The enzymes involved in esterification are acyltransferases:
- Lecithin:retinol acyltransferase (also high-affinity, low-capacity)
- Acyl-CoA:retinol acyltransferase
Genetic Variations Associated with Vitamin A Status and Vitamin A Bioavailability
"LRAT uses fatty acids from intracellular membrane phospholipids, while DGAT1 and the other ARAT(s) use newly-absorbed fatty acids[.]"
Phosphatidylcholine functions as a fatty acid donor and retinol would be the acceptor (to yield retinyl palmitate, stearate, oleate..). What's being consumed is the fatty acid of a structural lipid, not its choline. After the reaction, the lost fatty acid of phosphatidylcholine can be replenished and the molecule will be renewed.

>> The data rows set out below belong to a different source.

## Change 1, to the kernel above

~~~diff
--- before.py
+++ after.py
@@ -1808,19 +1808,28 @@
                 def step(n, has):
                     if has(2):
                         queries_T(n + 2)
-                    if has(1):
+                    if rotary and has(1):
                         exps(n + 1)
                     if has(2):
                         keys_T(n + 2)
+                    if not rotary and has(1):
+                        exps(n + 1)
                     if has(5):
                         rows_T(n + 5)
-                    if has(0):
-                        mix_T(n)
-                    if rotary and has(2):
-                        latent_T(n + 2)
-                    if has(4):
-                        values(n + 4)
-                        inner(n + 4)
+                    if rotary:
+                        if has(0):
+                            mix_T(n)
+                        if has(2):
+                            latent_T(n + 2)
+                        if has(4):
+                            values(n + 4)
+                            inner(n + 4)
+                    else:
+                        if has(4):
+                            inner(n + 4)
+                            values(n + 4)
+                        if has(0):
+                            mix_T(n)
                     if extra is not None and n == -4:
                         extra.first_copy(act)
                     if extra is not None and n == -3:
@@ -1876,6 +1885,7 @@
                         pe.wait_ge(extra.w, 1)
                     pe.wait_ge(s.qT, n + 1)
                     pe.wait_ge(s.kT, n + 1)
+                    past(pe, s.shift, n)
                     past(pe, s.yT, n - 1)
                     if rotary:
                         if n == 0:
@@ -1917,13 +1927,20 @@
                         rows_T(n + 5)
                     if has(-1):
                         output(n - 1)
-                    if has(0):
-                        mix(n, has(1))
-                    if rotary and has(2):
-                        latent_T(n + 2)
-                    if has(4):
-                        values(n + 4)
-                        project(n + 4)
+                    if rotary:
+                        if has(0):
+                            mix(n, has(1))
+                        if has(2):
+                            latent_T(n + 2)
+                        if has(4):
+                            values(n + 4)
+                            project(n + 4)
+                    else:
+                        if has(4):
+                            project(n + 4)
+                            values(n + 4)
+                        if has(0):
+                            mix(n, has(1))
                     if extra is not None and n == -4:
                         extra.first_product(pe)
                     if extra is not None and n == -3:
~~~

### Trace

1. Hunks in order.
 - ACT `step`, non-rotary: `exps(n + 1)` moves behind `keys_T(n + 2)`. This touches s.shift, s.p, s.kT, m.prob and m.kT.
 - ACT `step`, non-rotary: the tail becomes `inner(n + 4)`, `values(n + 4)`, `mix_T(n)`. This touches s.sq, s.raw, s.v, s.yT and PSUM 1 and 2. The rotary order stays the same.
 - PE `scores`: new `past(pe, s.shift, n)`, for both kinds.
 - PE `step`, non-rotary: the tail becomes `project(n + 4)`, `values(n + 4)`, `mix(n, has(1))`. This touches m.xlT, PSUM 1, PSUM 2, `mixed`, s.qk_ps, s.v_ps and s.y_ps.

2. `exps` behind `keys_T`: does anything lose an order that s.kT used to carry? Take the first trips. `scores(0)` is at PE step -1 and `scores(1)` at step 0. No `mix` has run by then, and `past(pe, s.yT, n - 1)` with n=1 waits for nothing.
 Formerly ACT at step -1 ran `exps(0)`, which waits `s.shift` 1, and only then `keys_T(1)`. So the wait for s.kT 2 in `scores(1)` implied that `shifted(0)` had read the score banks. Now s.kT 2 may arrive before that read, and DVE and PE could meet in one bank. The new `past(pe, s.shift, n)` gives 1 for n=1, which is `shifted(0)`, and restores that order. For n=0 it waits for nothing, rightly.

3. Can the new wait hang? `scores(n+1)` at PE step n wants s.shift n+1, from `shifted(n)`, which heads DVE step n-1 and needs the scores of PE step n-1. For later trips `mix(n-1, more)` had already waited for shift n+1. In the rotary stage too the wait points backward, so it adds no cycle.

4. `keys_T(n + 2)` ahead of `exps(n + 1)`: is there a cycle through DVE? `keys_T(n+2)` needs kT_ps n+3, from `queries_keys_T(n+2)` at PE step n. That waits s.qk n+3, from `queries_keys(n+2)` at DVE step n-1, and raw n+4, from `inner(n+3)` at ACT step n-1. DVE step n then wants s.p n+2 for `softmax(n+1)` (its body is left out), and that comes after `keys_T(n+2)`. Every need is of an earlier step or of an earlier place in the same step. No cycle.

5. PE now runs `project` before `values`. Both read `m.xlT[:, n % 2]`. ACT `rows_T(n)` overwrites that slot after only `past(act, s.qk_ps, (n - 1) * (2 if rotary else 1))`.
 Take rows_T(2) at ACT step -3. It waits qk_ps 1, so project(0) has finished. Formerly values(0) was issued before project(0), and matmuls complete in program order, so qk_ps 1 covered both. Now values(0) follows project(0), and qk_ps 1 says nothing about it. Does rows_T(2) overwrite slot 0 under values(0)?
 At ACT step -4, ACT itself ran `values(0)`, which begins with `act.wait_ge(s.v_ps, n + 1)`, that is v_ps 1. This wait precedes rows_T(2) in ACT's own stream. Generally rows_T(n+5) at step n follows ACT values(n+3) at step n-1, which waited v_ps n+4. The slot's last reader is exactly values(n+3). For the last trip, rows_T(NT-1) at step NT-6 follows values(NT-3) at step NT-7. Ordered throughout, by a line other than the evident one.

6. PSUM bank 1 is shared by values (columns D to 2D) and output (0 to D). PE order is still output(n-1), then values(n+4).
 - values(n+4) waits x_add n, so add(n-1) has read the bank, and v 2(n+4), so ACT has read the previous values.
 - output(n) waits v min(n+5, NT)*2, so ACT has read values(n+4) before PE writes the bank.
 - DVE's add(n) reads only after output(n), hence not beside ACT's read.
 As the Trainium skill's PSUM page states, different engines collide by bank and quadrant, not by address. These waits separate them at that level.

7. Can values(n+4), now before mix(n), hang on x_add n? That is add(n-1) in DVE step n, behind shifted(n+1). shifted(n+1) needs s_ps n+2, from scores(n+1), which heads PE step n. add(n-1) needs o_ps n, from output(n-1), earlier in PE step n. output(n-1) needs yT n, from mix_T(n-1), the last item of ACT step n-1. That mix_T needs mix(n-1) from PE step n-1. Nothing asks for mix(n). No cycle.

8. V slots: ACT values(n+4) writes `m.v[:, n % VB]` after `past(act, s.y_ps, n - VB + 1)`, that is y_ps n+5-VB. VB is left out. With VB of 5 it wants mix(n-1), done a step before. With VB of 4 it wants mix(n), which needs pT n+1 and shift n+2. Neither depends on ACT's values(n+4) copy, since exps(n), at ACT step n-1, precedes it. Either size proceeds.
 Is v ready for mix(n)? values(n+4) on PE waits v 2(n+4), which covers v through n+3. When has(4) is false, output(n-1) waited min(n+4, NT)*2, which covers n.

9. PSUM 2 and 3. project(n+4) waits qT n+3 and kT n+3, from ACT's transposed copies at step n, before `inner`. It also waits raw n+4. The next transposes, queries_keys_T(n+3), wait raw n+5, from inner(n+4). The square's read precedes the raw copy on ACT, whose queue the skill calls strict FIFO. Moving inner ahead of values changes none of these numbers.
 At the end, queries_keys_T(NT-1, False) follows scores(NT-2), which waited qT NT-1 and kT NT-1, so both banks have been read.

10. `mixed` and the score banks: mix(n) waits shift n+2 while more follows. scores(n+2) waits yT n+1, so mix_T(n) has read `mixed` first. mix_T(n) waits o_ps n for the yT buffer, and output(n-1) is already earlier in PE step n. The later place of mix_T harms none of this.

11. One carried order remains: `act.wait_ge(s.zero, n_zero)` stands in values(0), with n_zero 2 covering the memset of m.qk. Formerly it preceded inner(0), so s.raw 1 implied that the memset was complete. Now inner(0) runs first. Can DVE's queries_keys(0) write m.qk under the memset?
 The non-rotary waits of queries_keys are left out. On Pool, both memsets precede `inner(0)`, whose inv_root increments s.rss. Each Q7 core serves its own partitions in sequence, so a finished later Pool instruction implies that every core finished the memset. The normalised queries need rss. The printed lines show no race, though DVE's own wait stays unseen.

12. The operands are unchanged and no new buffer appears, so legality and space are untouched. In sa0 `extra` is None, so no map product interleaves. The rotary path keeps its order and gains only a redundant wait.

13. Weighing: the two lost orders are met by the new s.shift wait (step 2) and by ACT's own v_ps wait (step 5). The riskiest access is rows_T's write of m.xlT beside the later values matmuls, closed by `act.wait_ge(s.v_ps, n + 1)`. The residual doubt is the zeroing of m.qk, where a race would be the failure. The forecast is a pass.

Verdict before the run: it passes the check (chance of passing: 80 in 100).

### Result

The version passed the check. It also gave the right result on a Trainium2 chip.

If a lack of choline is severe enough to compromise cell structure, the person has greater concerns than the esterification of retinol. And the body can switch to the alternative pathway.
Free retinol appears in circulation after meals with higher vitamin A doses, showing that the esterification process can be overwhelmed, but it can be prevented by avoiding equine amounts at once and by consuming extra fat with the meal to cooperate with the backup acyltransferase.